CNNs discount target-like structures of normal anatomic structures like radiologists do.

October 16, 2025
Top row: Suspicious locations in Digital Breast Tomosynthesis phantom for linear model observers and Convolutional Neural Network. Bottom row: Radiologists fixation density for the image.
Top row: Suspicious locations in Digital Breast Tomosynthesis phantom for linear model observers and Convolutional Neural Network. Bottom row: Radiologists fixation density for the image.

In medical imaging research, scientists often use model observers — computer programs designed to mimic how humans detect signals in noisy images. These models help evaluate new imaging technologies without always needing large groups of human participants. Traditional model observers, such as linear model observers (LMOs), have been successful for simple detection tasks where the location of the target is known. However, they fall short when images are cluttered or when the target could appear anywhere, conditions that resemble real medical search tasks. This study explored whether newer, more biologically inspired models based on artificial intelligence (AI) — specifically convolutional neural networks (CNNs) — can better approximate how radiologists interpret complex medical images.

Radiologists searching for tiny signs of breast cancer—like microcalcifications or small masses—in 3D breast imaging (digital breast tomosynthesis) face a major challenge: normal anatomy can often mimic the appearance of disease.
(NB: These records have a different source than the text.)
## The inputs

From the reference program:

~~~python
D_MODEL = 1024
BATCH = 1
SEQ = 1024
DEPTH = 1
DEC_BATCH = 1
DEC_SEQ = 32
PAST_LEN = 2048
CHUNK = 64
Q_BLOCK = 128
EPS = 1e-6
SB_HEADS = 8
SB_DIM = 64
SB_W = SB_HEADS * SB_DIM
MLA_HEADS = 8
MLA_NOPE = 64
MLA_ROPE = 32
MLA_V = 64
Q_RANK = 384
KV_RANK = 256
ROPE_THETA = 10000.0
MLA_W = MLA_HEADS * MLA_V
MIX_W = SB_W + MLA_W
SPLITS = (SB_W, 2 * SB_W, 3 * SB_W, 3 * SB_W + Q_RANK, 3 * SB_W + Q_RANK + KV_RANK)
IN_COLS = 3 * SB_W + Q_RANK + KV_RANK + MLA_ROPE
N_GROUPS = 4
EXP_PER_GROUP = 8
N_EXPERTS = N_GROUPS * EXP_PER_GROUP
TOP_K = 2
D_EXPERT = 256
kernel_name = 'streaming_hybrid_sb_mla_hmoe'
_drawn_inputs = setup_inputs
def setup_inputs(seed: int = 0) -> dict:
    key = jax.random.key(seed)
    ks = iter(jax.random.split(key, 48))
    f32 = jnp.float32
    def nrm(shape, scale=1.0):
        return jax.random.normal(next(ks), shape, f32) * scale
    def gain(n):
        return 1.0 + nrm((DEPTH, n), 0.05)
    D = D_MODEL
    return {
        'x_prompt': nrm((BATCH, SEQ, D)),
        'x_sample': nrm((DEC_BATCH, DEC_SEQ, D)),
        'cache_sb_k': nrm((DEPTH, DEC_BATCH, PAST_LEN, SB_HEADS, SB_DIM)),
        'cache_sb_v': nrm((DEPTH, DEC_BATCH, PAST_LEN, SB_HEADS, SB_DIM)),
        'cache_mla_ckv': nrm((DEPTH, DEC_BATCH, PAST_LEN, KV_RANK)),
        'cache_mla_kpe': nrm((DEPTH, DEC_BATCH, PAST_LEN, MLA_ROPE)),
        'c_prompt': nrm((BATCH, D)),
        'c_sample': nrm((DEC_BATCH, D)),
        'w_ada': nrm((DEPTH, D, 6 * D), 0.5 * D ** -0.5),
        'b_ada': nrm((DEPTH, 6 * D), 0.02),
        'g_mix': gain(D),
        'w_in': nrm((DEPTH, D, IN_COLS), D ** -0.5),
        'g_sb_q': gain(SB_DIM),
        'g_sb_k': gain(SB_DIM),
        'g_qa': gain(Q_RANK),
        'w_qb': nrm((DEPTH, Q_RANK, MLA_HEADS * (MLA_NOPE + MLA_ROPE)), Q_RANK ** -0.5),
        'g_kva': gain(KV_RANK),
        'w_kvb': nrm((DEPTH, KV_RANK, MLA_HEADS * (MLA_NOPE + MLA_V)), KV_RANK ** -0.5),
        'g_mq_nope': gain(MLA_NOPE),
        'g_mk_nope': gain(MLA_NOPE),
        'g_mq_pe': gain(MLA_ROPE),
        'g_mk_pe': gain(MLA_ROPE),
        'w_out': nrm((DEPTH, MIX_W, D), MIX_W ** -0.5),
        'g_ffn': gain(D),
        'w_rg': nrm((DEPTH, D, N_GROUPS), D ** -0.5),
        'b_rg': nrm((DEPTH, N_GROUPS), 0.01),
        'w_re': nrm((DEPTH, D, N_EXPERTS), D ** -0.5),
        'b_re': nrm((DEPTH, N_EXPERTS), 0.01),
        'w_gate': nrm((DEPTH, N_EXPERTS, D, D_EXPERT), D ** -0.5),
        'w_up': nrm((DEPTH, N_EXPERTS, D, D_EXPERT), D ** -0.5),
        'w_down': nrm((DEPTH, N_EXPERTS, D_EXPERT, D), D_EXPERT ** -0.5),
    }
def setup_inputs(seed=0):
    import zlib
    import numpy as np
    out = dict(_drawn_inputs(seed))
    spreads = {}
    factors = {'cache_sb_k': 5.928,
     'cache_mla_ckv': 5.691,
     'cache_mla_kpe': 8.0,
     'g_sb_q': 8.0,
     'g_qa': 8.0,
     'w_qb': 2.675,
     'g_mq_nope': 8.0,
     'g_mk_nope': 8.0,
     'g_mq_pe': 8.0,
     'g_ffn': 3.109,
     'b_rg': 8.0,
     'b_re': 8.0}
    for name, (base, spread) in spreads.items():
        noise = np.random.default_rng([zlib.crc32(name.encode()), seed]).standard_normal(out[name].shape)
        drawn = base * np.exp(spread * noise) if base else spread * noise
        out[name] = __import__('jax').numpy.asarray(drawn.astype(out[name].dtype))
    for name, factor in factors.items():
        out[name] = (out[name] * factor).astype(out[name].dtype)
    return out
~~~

In a new paper in the Journal of Medical Imaging, graduate student Aditya Jonnalagadda ECE UCSB, the VIU lab team , and investigators University of Pennsylvania investigated whether AI systems could evaluate these complex medical images in a way that better matches how humans actually see. They compared two traditional mathematical models of human vision (LMOs) with a more advanced deep learning system known as a CNN.
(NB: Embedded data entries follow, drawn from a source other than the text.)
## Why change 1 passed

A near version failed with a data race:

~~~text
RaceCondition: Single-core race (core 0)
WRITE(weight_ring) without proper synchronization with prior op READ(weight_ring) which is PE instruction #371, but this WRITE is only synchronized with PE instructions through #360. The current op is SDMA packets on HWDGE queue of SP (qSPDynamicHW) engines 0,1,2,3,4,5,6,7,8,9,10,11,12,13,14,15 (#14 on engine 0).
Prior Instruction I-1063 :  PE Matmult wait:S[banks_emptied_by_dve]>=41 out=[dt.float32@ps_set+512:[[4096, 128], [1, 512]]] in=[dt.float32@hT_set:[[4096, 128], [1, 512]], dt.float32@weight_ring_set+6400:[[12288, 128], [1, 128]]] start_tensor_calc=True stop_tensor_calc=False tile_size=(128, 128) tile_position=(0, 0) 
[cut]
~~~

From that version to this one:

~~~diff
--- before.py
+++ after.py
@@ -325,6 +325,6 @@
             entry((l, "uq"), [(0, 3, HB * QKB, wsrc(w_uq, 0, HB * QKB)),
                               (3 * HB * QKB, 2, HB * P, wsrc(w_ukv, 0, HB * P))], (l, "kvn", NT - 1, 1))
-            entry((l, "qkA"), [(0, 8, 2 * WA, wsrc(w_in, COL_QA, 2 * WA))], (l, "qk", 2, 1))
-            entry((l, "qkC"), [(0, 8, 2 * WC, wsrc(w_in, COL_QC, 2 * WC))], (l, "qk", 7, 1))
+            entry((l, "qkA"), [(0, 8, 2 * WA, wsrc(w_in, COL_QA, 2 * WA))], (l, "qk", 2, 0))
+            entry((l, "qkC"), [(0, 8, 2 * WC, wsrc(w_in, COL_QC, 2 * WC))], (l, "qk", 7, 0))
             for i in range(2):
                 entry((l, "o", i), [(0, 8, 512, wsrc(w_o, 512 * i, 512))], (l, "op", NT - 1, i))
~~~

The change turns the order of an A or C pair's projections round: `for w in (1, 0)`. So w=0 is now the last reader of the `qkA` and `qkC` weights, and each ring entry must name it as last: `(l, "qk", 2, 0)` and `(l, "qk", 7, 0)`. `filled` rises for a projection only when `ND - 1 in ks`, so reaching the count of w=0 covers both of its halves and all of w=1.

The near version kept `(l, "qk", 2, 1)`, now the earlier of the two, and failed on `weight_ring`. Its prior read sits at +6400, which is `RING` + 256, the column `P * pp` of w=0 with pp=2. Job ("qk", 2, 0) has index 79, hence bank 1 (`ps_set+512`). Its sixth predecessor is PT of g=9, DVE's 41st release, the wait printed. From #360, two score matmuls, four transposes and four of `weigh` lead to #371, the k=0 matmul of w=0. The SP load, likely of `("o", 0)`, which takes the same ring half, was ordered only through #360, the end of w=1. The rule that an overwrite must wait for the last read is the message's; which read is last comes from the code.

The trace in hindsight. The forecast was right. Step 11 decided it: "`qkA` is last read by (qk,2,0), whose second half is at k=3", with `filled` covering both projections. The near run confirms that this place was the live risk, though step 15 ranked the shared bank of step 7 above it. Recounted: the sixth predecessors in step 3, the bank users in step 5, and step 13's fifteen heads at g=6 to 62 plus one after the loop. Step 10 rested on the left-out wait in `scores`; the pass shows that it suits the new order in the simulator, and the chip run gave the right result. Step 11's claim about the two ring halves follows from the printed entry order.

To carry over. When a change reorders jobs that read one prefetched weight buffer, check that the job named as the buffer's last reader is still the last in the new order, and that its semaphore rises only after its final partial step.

In the study, both human radiologists and these computational “observers” searched virtual 3D breast phantoms—realistic simulated images containing either small calcifications, larger masses, or no abnormalities at all. The team measured how accurately each system could detect real signals while ignoring false alarms. Traditional LMOs performed well on simple detection tasks where the target location was known in advance, but their performance dropped when the signal could appear anywhere in the image—conditions that mirror real-world search behavior. In contrast, CNNs and human radiologists maintained higher accuracy in these realistic search tasks.

One key discovery was that CNNs, like radiologists, could “discount” normal anatomical structures that merely resemble disease, avoiding the false positives that frequently misled linear models. Eye-tracking data from radiologists confirmed that their gaze tended to linger on the same areas the CNN flagged as suspicious—showing that the network’s responses aligned more closely with human visual attention patterns than older models did. This makes CNNs better tools for understanding and predicting radiologists visual search performance.

This research is important because it shows that modern AI can serve as a more human-like benchmark for medical image quality. As virtual clinical trials increasingly rely on simulated data to test new imaging systems, replacing some expensive human studies, CNN-based “model observers” can provide a more realistic and reliable measure of how well radiologists might perform. Ultimately, this helps scientists design better imaging technologies and improve diagnostic accuracy in breast cancer detection and beyond.  The authors also found that the CNN was not able to predict some deficits in human search performance. In particular, it could not predict the difficulty of observers finding small targets during 3D search.  This is because humans, but not the CNN, have limitations in the amount of spatial detail they process away from the point of fixation (the visual periphery).  This motivates building into the CNN components that limit human vision.